Monday, May 19, 2008

Of Question and Plume

05/19/2008 5:57 AM – 6:36 AM

And then I’m so damn afraid. I don’t know what is right anymore. I don’t know what’s true. I don’t know what’s worth the risk. I’m the servant that buried his coins, so scared of the wrath of the master that lent them. What, in the end, is worth the risk? What is that thing that’s worth dying for? What’s worth risking damnation? What can stand up to a lifetime of scrutiny?

I knew once what was worth the risk – my white plume. But now I can’t say that it matters as it once did. Well, it matters in moments when I feel strong and able. It matters when I’ve had a long, good run. It matters when I’ve written a few words that I think are true, that I actually believe. I don’t know what I believe anymore. Everything is in flux, nothing is solid. It feels as if it’s all just guessing without any solid evidence, just whispers of things that might or might not be the case, of no greater importance than celebrity gossip. Where is my spark? Where is that thing that withstands the tumults of existing as a conscious creature?

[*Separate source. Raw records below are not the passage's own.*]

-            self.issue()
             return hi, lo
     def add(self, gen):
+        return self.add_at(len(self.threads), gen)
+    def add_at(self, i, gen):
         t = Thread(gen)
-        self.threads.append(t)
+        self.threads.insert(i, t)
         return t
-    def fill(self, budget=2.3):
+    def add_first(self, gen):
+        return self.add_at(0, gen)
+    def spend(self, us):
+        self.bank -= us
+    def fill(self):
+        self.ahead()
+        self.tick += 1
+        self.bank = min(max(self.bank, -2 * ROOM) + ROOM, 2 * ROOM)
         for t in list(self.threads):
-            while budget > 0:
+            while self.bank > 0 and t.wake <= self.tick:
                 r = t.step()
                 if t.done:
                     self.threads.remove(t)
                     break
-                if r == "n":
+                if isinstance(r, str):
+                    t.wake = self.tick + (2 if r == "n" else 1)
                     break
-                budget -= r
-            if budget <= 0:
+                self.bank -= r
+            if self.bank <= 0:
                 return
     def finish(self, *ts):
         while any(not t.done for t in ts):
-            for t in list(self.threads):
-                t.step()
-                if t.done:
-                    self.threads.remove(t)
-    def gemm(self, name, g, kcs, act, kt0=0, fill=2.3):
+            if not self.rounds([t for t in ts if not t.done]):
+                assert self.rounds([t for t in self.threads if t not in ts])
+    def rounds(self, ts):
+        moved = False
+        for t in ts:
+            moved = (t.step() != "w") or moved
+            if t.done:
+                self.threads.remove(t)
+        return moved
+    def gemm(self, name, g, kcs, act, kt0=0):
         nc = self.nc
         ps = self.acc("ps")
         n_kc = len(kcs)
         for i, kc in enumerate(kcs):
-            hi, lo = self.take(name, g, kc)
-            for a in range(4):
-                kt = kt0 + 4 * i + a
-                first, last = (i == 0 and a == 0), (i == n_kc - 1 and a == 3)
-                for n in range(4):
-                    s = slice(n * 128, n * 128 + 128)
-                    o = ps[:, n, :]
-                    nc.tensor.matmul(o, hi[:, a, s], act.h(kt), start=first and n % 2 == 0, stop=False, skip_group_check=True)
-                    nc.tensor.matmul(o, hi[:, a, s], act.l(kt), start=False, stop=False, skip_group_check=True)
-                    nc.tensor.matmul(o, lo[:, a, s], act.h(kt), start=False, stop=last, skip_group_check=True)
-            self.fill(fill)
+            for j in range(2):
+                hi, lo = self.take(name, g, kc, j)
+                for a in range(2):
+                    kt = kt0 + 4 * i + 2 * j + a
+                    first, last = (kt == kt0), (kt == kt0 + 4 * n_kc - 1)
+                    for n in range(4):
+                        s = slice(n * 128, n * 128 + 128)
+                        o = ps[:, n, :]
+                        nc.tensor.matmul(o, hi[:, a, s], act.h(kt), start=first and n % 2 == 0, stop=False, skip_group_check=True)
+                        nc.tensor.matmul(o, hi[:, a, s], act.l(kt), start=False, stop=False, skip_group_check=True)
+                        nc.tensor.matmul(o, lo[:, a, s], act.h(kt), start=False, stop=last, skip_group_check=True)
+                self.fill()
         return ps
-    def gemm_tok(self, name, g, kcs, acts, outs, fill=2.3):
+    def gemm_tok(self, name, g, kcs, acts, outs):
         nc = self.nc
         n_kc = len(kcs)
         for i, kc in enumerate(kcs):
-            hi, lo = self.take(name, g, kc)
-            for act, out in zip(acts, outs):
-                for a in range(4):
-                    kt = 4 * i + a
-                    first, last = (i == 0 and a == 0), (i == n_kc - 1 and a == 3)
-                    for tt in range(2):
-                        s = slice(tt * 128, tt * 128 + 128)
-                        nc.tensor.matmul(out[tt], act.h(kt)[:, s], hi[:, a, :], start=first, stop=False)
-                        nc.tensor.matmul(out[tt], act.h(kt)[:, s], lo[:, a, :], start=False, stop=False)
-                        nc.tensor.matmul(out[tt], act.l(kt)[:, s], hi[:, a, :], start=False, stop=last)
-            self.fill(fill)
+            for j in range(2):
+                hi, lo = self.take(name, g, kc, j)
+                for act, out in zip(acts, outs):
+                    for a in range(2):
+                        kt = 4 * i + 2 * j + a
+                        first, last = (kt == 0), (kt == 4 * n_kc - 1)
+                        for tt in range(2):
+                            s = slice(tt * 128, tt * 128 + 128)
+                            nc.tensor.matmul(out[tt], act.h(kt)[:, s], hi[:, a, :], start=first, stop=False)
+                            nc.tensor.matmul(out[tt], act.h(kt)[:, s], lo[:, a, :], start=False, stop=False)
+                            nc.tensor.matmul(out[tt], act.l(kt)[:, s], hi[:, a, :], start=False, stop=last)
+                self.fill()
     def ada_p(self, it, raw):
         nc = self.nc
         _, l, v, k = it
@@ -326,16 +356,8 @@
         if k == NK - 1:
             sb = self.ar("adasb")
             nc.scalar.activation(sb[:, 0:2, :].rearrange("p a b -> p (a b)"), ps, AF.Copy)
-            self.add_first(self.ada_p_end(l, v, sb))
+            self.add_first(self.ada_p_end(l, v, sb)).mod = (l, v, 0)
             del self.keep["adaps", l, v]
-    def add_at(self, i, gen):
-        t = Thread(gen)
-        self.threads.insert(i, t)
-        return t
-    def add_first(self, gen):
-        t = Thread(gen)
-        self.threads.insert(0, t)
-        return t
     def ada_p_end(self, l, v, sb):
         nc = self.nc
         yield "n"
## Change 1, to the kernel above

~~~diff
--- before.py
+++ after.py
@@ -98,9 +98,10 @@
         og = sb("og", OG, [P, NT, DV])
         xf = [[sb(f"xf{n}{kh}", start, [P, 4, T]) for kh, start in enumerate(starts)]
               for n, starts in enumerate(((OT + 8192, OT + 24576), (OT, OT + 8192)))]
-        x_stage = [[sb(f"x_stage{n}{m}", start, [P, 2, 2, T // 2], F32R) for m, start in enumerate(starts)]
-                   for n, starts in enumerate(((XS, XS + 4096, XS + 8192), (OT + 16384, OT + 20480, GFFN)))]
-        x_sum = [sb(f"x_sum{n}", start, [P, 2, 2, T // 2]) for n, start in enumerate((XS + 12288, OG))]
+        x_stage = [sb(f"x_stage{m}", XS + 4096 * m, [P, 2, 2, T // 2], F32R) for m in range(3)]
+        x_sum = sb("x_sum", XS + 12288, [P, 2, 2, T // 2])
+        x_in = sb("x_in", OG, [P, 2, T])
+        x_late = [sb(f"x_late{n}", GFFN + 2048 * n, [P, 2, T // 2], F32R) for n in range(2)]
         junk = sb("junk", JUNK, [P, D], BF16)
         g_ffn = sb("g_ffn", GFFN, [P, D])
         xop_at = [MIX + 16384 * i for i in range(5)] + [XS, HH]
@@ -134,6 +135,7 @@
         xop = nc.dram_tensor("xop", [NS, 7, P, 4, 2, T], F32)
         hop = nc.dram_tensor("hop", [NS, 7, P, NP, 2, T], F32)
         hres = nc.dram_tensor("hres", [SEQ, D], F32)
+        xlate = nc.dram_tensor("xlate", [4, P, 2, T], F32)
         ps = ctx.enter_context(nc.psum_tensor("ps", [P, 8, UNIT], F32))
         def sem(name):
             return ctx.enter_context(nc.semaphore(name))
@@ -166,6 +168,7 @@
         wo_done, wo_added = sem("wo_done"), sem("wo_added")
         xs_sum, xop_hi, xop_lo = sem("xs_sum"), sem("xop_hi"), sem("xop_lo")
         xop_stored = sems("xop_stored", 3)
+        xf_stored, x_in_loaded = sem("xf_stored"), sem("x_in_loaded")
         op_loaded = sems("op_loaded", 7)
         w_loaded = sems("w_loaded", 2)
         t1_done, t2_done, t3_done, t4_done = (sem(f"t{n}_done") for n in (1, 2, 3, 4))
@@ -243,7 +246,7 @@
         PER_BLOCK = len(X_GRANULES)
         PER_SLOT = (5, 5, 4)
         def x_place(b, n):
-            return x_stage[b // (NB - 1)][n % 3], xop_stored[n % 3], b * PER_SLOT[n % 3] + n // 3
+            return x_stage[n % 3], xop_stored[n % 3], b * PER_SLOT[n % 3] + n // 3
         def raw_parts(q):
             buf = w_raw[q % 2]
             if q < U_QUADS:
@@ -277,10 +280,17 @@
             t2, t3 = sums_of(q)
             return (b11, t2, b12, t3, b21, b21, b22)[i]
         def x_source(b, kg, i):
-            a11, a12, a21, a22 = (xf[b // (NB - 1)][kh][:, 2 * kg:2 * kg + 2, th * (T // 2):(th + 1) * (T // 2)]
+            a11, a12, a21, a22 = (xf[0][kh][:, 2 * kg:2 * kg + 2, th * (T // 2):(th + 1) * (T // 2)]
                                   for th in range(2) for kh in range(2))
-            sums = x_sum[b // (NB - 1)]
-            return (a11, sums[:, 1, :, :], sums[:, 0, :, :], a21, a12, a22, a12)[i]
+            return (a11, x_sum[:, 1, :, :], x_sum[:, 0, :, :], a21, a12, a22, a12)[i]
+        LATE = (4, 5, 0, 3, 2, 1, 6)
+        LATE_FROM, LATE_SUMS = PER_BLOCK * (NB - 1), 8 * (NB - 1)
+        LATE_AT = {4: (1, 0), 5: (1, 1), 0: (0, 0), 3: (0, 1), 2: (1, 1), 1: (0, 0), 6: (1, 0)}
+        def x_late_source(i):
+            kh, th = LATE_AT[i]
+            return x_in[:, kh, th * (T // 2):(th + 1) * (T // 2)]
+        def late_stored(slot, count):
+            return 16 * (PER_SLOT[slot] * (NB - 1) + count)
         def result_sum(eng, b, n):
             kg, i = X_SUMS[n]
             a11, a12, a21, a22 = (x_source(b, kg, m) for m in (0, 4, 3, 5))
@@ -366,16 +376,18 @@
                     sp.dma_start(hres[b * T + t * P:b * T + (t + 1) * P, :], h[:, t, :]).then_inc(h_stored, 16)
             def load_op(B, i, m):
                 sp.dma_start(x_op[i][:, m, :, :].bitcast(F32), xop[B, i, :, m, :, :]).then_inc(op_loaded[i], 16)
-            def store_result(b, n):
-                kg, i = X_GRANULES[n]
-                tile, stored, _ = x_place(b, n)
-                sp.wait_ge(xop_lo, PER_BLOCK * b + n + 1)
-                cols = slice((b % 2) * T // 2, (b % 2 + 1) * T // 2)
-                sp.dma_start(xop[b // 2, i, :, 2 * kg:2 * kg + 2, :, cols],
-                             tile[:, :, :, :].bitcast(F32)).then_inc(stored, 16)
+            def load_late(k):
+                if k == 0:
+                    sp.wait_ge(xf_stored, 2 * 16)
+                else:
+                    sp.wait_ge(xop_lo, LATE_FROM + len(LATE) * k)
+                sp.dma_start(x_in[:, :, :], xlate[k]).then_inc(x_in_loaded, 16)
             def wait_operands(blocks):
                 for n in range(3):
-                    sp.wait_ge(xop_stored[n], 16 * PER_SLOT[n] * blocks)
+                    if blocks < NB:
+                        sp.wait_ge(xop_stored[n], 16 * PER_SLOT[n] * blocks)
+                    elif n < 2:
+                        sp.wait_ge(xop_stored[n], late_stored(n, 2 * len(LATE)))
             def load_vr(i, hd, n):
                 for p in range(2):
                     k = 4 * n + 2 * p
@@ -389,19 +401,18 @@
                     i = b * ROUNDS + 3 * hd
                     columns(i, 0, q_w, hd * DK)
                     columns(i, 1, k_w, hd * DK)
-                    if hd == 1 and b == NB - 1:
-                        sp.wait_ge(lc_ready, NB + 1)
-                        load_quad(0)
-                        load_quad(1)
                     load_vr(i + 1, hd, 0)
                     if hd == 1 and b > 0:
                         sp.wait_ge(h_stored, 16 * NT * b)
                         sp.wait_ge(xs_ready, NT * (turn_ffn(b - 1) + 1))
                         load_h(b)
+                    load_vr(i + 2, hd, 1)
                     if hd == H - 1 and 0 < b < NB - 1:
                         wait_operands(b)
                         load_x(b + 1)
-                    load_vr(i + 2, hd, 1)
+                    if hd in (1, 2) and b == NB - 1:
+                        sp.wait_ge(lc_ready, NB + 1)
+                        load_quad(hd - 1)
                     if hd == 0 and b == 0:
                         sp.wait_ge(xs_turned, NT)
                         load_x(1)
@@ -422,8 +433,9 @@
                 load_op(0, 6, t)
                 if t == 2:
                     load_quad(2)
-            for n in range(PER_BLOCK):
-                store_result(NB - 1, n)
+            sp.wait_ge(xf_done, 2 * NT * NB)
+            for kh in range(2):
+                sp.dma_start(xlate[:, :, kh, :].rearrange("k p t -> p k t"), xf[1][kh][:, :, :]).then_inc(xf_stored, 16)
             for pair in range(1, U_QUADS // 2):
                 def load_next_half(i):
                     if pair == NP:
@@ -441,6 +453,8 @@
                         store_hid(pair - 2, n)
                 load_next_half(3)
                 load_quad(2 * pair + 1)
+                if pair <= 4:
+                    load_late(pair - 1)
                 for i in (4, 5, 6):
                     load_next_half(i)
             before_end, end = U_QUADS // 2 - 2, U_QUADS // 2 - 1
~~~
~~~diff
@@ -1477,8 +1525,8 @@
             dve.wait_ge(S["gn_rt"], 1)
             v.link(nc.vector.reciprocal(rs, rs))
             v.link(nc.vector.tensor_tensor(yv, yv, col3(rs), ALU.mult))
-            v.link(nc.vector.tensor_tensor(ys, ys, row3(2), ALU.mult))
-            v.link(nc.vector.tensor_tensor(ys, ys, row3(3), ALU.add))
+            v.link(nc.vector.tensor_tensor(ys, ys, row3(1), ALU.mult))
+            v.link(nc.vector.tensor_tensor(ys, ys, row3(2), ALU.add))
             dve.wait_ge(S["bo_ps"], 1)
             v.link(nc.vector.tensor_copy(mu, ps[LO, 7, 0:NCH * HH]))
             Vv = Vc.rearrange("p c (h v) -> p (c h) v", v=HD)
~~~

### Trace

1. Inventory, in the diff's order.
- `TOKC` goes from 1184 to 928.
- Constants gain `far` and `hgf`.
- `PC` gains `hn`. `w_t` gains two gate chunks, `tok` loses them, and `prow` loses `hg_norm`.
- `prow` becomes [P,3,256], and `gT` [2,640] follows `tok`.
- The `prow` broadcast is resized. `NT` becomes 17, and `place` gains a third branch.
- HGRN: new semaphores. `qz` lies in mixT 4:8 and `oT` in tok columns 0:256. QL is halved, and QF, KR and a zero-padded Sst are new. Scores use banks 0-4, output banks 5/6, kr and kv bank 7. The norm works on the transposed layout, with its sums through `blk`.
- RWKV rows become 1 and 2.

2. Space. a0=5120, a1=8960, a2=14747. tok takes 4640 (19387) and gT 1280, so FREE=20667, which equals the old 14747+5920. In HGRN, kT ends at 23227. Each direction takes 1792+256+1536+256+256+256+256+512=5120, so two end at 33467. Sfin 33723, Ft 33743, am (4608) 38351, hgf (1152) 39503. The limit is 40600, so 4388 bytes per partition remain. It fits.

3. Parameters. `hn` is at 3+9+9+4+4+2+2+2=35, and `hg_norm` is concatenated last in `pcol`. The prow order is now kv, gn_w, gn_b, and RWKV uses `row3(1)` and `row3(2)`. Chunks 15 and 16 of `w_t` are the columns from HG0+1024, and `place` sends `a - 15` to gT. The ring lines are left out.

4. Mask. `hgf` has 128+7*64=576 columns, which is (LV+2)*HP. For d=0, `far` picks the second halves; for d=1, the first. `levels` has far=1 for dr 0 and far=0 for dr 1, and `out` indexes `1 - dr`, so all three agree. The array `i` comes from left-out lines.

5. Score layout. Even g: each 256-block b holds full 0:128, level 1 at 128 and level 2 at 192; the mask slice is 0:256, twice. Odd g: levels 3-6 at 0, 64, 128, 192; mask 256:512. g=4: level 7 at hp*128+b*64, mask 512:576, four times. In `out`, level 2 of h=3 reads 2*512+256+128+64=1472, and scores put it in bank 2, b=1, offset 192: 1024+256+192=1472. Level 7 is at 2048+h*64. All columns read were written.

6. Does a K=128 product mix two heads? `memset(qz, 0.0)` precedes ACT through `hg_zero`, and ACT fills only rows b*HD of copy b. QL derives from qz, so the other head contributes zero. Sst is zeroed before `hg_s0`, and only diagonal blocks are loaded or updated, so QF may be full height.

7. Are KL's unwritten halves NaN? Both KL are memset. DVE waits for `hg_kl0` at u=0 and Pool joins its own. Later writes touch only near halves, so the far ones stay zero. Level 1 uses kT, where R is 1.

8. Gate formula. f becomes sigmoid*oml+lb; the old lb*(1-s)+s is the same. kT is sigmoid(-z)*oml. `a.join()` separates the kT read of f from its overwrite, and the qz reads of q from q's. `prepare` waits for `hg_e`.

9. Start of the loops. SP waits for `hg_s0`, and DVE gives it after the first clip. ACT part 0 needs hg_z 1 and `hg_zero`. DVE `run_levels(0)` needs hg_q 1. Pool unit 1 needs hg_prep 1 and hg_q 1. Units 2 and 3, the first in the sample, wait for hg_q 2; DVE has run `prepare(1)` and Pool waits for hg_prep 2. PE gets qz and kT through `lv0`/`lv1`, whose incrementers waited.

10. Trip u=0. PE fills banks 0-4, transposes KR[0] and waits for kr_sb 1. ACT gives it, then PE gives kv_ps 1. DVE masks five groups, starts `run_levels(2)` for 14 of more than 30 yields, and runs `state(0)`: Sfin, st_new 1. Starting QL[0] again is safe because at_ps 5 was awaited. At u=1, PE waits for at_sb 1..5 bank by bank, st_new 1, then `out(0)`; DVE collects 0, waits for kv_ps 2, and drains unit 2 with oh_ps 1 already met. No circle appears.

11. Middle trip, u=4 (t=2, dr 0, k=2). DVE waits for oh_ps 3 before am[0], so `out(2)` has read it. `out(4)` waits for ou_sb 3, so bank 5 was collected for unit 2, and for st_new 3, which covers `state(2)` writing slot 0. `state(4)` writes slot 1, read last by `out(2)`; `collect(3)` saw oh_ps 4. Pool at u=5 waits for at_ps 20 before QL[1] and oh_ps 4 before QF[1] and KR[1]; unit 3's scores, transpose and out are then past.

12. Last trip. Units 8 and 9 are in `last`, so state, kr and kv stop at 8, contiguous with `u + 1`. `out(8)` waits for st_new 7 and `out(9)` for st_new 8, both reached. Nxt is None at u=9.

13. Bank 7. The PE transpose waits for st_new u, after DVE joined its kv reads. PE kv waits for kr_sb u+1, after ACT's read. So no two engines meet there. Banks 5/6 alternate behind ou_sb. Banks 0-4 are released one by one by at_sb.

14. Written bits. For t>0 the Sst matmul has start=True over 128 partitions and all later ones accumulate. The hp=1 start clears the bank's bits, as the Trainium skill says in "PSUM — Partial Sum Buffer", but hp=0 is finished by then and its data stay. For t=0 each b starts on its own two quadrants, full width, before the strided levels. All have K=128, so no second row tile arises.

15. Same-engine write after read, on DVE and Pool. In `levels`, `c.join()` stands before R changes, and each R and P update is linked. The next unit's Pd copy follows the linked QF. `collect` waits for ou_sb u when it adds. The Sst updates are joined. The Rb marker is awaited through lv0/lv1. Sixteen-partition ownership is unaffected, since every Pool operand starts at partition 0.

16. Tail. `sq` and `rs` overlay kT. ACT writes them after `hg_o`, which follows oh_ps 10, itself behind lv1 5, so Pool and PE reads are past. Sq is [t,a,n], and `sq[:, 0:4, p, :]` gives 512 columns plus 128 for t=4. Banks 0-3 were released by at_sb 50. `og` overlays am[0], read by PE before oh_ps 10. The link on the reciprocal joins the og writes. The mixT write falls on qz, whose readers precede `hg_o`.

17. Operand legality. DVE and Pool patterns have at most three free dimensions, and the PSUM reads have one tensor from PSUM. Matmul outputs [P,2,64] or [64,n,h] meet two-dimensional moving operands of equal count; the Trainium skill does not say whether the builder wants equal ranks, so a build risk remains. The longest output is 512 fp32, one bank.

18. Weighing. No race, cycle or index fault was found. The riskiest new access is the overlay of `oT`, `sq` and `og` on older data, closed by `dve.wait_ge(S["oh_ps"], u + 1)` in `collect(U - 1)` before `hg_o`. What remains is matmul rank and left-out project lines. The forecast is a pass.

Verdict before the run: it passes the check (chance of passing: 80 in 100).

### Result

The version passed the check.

There has to be a point. There has to. The universe is too lazy to make a living thing that thinks. There is no cosmic need for me to be here, so I must have some reason that has nothing to do with a universal necessity. Something cannot come from nothing. Life cannot come from non-life. Contemplation cannot arise from the unthinking. To be the creature that I am, aware of myself and my death – I must exist for a purpose. In the past, I thought my reason reliable, but pushed far enough in any direction and you realize how much it is set in void. So faith, we must assume, but what faith? And what flavor of that faith? And how much dedication to that flavor? There must be a map. Existence does not flicker in a way that we can perceive, no matter what the swami screeches as he stretches out his hand to beg. The Matrix of reality cannot be escaped, only the constructs of man. And perhaps that is a better interpretation of that movie. Meta-Matrix speculation is fun but in the end it’s just a rather hackneyed fantasy story. How then should we live? And fourteen year later, I’m not sure I’m any closer than I was at the beginning of the questions. But I asked them. By God, I’ve asked them. I guess my plume is still there.

2 Comments:

Anonymous Anonymous said...

I beg to differ, good sir, about passion in long projects. imagine having to shade each scale on the skin of a lizard. if you have no passion, they will be rendered poorly. if you have no staying power, you will give up after 5 beautifully rendered scales.

It's like a marriage, where you must find small jolts of passion, small moments to push you along the path. Without passion art cannot breathe. And were you to talk to Messir Lloyd Wright, you'd see that he was very passionate about Falling Water, even to the end. Cold logic rarely creates the wonders of the universe. Passion is what makes them worthwhile.

May 21, 2008 at 6:55:00 AM PDT  
Blogger Spike said...

I don't think we necessarily disagree on this. But, hmmm, perhaps a little. I see a difference between an exciting passion and a sustaining passion. I usually get a few small jolts when I'm writing, but it's the dedication to the project as a whole that sits me down to write. Using the marriage analogy, the difference between the romantic passion that gets you into the mess and the dedicated affection that keeps you there. It isn’t cold logic that I’m promoting but a sustainable warmth (as opposed to a blowy-uppy kind of heat).